You happen to occupy that sweet spot that so many of your breathren lust after, that narrow band of orbit from a nicely aged star with plenty of fuel to burn. You have a nice tilt to your axis which insures your top and bottom portions get equally browned, and equally iced. And up until now, you were the perfect host to a veritable riot of living diversity, give or take a few hiccups in time when an occasional meteor strike put a damper on things. And all along, you defied the odds, dodging pulsar beams, supernovas, and other sundry galactic train wrecks that makes the universe such a wild and crazy place.

Then you screwed the pooch. You sat there spinning, nurturing an ever evolving mix of plants and animals, all living in a carefully crafted synchronicity, a dotting mother nursing her brood, perhaps until such time that she could spread her seeds into the cold, inhospitable vacuum of space, just to spread the love. Towards this end, it all came together, this thing called evolution, natural selection, survival of the fittest, and one day........WAHLAH! An ape had an idea.

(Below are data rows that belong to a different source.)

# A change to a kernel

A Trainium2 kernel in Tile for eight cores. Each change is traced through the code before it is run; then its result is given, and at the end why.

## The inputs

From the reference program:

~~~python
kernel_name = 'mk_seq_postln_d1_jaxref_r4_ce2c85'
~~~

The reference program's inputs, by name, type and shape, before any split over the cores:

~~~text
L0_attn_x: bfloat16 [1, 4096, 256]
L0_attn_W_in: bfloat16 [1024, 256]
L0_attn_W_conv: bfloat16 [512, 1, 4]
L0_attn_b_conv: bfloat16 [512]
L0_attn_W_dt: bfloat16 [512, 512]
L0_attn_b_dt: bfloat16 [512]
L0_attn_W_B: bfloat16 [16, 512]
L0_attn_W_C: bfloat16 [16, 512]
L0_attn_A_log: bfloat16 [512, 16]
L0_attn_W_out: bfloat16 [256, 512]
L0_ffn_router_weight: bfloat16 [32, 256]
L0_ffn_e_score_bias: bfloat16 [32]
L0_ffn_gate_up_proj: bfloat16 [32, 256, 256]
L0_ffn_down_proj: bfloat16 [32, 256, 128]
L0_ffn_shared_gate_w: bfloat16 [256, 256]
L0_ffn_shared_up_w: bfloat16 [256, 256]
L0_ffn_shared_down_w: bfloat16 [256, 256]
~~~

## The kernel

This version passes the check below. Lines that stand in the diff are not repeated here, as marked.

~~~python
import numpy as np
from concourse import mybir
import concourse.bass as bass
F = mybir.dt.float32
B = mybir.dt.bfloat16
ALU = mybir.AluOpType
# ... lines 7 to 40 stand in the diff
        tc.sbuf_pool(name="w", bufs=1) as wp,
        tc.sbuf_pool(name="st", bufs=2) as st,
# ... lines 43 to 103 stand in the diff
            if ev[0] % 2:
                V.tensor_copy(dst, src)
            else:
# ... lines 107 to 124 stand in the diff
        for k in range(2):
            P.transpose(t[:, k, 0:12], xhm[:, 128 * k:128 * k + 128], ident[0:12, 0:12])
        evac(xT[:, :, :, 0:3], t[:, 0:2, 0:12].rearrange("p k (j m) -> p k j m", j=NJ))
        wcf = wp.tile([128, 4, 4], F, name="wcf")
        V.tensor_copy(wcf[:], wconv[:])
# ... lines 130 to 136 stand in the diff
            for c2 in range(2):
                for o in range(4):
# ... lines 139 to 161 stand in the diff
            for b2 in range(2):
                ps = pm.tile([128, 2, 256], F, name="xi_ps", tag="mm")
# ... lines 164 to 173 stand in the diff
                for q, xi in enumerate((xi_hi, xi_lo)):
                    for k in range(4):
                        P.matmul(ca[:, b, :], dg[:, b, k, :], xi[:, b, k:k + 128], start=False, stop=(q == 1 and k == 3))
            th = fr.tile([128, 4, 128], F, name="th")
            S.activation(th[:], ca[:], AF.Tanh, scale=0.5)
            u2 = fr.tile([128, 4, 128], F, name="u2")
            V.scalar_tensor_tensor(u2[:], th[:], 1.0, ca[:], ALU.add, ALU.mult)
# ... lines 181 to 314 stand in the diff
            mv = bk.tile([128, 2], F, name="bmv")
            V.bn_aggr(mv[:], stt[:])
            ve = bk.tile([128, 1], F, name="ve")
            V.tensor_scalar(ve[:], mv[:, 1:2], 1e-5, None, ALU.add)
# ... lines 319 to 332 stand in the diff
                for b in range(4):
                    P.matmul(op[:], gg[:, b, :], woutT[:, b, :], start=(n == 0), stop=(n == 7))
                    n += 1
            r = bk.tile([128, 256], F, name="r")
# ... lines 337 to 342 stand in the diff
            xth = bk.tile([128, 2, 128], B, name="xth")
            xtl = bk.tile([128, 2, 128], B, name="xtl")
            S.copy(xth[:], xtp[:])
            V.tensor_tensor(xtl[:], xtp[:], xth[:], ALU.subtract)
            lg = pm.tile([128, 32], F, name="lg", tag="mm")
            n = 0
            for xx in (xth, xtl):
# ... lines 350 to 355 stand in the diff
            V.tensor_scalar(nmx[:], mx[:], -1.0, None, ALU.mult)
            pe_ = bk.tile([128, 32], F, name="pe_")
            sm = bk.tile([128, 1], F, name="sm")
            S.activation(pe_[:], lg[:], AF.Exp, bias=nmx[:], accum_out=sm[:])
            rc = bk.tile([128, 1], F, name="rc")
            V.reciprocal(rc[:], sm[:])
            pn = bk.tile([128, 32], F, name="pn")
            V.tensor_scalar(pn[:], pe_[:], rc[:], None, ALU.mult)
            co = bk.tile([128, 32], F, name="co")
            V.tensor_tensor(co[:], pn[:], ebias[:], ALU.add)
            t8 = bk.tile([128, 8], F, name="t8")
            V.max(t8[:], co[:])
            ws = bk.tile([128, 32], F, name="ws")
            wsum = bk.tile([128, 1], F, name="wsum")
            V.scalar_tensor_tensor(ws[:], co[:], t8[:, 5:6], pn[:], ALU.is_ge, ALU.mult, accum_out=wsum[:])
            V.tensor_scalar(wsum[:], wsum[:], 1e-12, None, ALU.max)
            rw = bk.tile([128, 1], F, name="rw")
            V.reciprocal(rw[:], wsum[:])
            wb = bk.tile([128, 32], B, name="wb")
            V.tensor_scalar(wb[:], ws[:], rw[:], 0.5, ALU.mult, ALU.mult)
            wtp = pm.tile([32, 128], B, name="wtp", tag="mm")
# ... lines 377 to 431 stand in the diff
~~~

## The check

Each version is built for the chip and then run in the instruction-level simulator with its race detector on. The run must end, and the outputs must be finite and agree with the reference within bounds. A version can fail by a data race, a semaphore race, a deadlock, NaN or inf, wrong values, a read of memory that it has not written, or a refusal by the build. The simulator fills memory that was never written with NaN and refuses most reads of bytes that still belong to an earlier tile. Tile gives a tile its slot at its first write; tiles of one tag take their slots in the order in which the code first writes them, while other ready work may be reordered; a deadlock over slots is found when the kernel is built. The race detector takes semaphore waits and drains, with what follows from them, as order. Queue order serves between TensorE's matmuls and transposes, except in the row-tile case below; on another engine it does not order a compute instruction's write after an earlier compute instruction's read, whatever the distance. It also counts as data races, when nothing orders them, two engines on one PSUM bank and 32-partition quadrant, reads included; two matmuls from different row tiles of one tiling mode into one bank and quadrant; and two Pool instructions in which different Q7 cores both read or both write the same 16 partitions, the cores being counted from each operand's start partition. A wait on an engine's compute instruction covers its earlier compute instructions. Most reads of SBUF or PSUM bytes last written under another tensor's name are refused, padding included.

It's been downhill ever since.

Oh, I imagine you must have been so proud as this one species of intelligent ape, with little going for it except for it's unique imagination, managed somehow to graduate from puny prey to horrific predator, all in a seemingly geologic blink of an eye. Creatures that used to strike fear into the hearts of all others fell before this new species, and with a few thousand years of learning and passing on that knowledge, rather than relying strictly on instinct, this nasty little creature spread all across your beautiful surface and began to alter it forever. This creature preferred the safe embrace of the cave, and if it couldn't find one handy, it simply built one from scratch. So there went the forests. An ever increasing number of these apes produced an ever increasing need for food, thus game animals, the big and slow first, then the fleeter of foot, began to decline. Hunting and gathering began to give way to the easier and more efficient crop and herd, and more land began to be altered to suit the needs of this one creature.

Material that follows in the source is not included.